Lazy Sunday XXXVI: Best of the Reblogs, Part I

Last week’s posts had me diving into the blogs of some good friends.  Friday’s post featured blogger and musician friend fridrix’s Corporate History InternationalWednesday’s post looked at the writings of another blogger friend, Bette Cox.  And I daily read the blogs of photog (Orion’s Cold Fire) and Nebraska Energy Observer.  Indeed, one of the joys of blogging is discovering other bloggers’ work (I almost forgot Gordon Scheaffer‘s excellent history blog, Practically Historical).

In the spirit of these intrepid citizen journalists and commentators—and the cheeky fun and intellectual grit of their blogs—I thought I should pay homage to the posts that, when I’m struggling with writer’s block, helped me slap together some daily content.

I’ll be presenting these posts in chronological order in which I initially reblogged them, so if you don’t show up these week, Internet Friends, don’t worry; you’ll make it up here eventually!

  • Reblog: The Falling Down Revolt” –  This post examined photog’s “The Falling Down Revolt” essay, one of the most trenchant pieces I’ve read this year.  The issue that photog address is what dissident blogger Z-Man calls “anarcho-tyranny“; that is, the state in which all manner of violent and property crimes occur unmolested, but law-abiding citizens get the shaft.  The tiniest infraction gets convicted if you’re the average American citizen, but if you’re an illegal immigrant or a welfare-moocher of a certain background, you skate.  Police are ineffective at catching the real bad guys, so they ding you for rolling through a stop sign with no traffic on the road, or the government comes after you because you’re eight bucks short on your taxes.

    That situation leads to frustration among society’s straight-man.  Why do rule followers get the brunt of the state’s terrible force, but criminals blatantly break the rules, and get off scot-free?  It’s a recipe for an awakening.

  • Reblog: New White Shoe Review for You” – This piece reviewed fridrix’s review of a book about Wall Street during the Progressive Era of the early twentieth century.  It’s a fantastic review, and I recommend you check out it and fridrix’s other writings at Corporate History International.
  • Reblog: Of Grills and Men” – One of the most important bloggers in both the manosphere and the traditional Christian Right today is Dalrock.  I featured Dalrock on one of my lists of excellent dissident writers.  The occasion for this post was the infamous Gillette ad in which men were portrayed as toxic abusers and advocates of kid-on-kid violence.  Yeesh!  Get woke, go broke, as they say.

That’s it for this week.  Enjoy the waning hours of your glorious weekend!

—TPP

Other Lazy Sunday Installments:

Reblog: The Falling Down Revolt

Blogger photog of Orion’s Cold Fire has written a trenchant, insightful essay about the political and cultural revolution occurring in the United States now.  It’s called “The Falling Down Revolt,” taking its name from the 1993 film Falling Down, starring Michael Douglas.

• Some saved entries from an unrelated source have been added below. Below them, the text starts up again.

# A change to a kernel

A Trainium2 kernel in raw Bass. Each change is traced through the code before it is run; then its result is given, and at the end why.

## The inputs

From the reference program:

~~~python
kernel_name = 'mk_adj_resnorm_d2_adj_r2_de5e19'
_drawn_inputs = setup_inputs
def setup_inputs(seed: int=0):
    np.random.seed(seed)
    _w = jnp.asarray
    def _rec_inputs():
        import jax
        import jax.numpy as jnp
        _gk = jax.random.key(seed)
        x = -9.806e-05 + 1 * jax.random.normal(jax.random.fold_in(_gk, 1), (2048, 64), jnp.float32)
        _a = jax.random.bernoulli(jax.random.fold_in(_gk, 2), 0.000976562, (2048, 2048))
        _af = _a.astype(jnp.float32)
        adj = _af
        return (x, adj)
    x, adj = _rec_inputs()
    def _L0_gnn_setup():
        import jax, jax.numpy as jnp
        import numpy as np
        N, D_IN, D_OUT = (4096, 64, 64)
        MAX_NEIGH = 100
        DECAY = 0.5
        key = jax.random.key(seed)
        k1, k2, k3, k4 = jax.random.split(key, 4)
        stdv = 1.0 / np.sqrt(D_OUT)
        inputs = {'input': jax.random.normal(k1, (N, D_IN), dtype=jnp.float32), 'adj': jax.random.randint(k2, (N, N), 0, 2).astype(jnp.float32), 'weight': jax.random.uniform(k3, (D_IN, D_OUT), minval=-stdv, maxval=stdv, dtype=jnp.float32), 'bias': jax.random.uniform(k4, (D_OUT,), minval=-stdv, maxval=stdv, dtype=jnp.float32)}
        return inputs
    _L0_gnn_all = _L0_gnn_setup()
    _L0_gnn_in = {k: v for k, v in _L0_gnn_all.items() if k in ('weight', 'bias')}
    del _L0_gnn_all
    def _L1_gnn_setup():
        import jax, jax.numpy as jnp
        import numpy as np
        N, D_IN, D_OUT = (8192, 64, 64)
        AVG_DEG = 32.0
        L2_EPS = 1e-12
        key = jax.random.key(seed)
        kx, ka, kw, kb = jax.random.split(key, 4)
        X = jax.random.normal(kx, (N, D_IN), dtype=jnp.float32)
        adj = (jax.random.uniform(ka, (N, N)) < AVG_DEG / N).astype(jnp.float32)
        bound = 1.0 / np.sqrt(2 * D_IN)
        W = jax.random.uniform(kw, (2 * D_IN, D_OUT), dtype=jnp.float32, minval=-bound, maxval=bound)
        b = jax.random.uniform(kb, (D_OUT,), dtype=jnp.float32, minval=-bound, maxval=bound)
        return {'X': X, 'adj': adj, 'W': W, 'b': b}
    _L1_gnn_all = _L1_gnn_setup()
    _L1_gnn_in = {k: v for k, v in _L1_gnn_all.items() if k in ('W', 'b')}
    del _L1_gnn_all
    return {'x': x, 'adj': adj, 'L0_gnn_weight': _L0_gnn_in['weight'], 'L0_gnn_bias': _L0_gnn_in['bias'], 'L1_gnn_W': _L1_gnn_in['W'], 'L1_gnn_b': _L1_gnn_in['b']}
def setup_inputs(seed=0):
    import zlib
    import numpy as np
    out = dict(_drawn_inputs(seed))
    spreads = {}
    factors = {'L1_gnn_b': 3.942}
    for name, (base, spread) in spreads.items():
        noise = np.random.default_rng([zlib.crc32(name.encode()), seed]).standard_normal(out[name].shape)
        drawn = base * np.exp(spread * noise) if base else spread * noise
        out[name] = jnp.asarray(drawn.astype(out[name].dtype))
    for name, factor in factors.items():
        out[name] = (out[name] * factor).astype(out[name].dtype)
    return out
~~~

In that film (as photog explains in a follow-up essay, “I’m the Bad Guy? How Did That Happen?“), Douglas plays a disgruntled private defense contractor who, despite obeying all the rules and following the script that was meant to guarantee a decent life, has lost his job, his family, and, ultimately, his sanity.  After facing numerous obstacles and inconveniences of post-modern life—gang violence, traffic jams, fast-food bureaucracy, etc.—the protagonist snaps, going on an intense, cathartic killing spree.

For photog, the film serves as a metaphor for average Americans who do everything they’re supposed to do—work, support their families, pay their taxes, obey the law—but are, in turn, rewarded with scorn, derision, and indifference (or even hatred) from political and cultural elites.  Those elites don’t see these Americans as the backbone of the country, but as “backwards” rubes who cling to outmoded, bourgeois and traditional social values.

Neither photog or myself are suggesting that working- and middle-class Americans should erupt into a bev-rage this summer; rather, the frustration many Americans (including ourselves) feel is that of being hoodwinked.  Instead of the beautiful cheeseburger in the picture, we got a squishy, shriveled mess.

In a comment on photog’s essay, I drew a parallel to the 2018 remake of Death Wish starring Bruce Willis.  To self-indulgently and arrogantly quote myself:

[T]his guy [Willis’s character] that did everything right was screwed by an elite indifferent to and incapable of addressing a rising tide of criminality and violence. He finally broke and took matters into his own hands. I’m not endorsing vigilantism, but he realized he was a chump.

I think (metaphorically) the country has woken up to the chumpitude our elites foisted on us for so long. Tucker Carlson’s monologue diagnoses this malady thoroughly, as you and I have both written about.  (Hyperlink added)

The “Falling Down Revolt” is an excellent name for this movement of normal, traditional Americans who just want a fair shake—and who are tired of being blamed for everyone else’s problems while their own are steadfastly ignored or ridiculed.  Kudos to photog for coining and applying such an apt metaphor.